As it is widely believed that the COVID-19 emerged from the wet market at Wuhan, China and the etiology of other viral infections such as SARS, MERS and Ebola are also known to have link with animal origin (Webster, 2004; Zhu et al., 2019) about 48% (n=185) of HCWs participated in this study opined that non-vegetarian cannot be given to the COVID-19 patients who are under treatment. About 82% (n=316) of the respondents believed the drug Hydroxychloroquine is recommended for the treatment of COVID-19 as at the time of survey, it was the recommendation by ICMR to use the said drug for the both positive patients and high-risk individuals including HCWs as prophylactic (Rathi, Ish, Kalantri, & Kalantri, 2020).
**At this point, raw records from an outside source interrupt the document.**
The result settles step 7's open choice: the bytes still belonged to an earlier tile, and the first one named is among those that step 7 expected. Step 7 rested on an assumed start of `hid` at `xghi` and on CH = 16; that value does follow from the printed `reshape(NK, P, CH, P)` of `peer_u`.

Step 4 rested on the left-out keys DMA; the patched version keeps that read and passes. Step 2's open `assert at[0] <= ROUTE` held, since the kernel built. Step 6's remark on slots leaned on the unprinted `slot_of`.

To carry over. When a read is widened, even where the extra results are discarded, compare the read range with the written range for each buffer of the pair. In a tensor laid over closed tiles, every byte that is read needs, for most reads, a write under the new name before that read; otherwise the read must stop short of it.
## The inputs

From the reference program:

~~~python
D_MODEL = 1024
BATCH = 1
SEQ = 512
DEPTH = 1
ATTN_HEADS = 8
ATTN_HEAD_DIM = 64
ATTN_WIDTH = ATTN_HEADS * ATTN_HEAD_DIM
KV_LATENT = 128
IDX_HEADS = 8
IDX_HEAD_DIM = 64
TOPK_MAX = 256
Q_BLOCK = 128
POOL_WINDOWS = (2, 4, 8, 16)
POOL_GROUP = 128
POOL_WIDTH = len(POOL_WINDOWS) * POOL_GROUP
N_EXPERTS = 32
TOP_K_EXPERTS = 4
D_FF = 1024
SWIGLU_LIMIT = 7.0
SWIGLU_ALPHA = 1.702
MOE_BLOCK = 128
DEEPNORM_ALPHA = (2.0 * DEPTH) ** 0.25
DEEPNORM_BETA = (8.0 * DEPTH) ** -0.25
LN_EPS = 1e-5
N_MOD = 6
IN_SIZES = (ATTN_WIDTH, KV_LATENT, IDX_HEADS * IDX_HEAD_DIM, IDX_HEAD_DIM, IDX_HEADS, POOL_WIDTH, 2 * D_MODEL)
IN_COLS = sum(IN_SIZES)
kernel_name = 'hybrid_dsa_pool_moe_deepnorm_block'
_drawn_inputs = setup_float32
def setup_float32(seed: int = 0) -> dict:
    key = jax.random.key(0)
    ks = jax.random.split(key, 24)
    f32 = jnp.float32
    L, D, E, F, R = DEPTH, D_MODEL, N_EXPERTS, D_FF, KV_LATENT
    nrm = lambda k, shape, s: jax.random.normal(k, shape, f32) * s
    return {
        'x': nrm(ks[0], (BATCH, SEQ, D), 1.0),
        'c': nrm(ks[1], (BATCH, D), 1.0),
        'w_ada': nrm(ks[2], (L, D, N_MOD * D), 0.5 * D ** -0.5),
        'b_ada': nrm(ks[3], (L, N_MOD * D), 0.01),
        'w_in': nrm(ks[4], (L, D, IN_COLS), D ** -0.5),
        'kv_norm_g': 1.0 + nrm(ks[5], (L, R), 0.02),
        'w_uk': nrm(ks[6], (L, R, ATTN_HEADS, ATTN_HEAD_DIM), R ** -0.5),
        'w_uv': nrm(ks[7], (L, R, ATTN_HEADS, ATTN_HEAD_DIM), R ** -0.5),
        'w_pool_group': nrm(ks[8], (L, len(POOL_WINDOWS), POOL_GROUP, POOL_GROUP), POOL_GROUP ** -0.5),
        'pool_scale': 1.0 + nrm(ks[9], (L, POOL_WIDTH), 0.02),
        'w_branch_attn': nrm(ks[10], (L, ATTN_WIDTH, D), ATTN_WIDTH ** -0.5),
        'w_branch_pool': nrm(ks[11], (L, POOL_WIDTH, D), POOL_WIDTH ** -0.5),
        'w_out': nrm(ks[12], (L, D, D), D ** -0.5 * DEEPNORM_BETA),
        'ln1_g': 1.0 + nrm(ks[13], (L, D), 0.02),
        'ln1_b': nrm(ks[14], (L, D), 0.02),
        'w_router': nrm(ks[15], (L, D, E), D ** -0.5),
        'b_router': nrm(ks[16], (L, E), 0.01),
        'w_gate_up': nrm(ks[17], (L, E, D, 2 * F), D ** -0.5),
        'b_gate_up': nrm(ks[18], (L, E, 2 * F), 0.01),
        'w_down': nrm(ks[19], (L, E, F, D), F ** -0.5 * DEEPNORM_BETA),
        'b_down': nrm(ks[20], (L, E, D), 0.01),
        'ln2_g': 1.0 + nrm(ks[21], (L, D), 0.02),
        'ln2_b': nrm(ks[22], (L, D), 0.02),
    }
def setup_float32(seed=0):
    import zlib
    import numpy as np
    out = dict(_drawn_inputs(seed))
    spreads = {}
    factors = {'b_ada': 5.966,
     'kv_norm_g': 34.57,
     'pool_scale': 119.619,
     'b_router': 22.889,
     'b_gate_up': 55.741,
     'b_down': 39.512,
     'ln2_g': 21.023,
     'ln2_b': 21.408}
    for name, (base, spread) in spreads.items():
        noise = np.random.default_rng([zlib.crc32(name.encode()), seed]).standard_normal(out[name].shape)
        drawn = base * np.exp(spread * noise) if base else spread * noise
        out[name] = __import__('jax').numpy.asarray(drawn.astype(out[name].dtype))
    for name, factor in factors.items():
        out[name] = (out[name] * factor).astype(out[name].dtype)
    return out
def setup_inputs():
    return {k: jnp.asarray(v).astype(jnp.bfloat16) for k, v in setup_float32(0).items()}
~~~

But, now the clinical effectiveness of this drug for COVID-19 treatment is questioned and discouraged by both National Institute of Health (NIH) and USFDA in the guidelines (National Institutes of Health, 2019). Thus, it is imperative that the HCWs update their knowledge about COVID-19 and its treatment options as the recommendations are highly dynamic in nature. As this study was designed for the HCWs in general, the questions were chosen to assess the basic pathological, clinical knowledge of the participants and thus, more technical knowledge could not be included in the survey.

Conclusion

This study concludes that the present level of knowledge of HCWs in south Indian states where the pandemic of COVID-19 is comparatively more is relatively high. However, as the facts and figures about COVID-19 and its treatment options / management are highly dynamic, the HCWs to be continuously educated through a structured mechanism by a reliable national wide organization like ICMR.

Acknowledgement

The authors would like to acknowledge the admins of the various Whatsapp groups of HCWs for sharing the questionnaire in their group.

Conflict of interest

No potential conflict of interest relevant to this article was reported.

Funding support

The authors declare that they have no funding support for this study.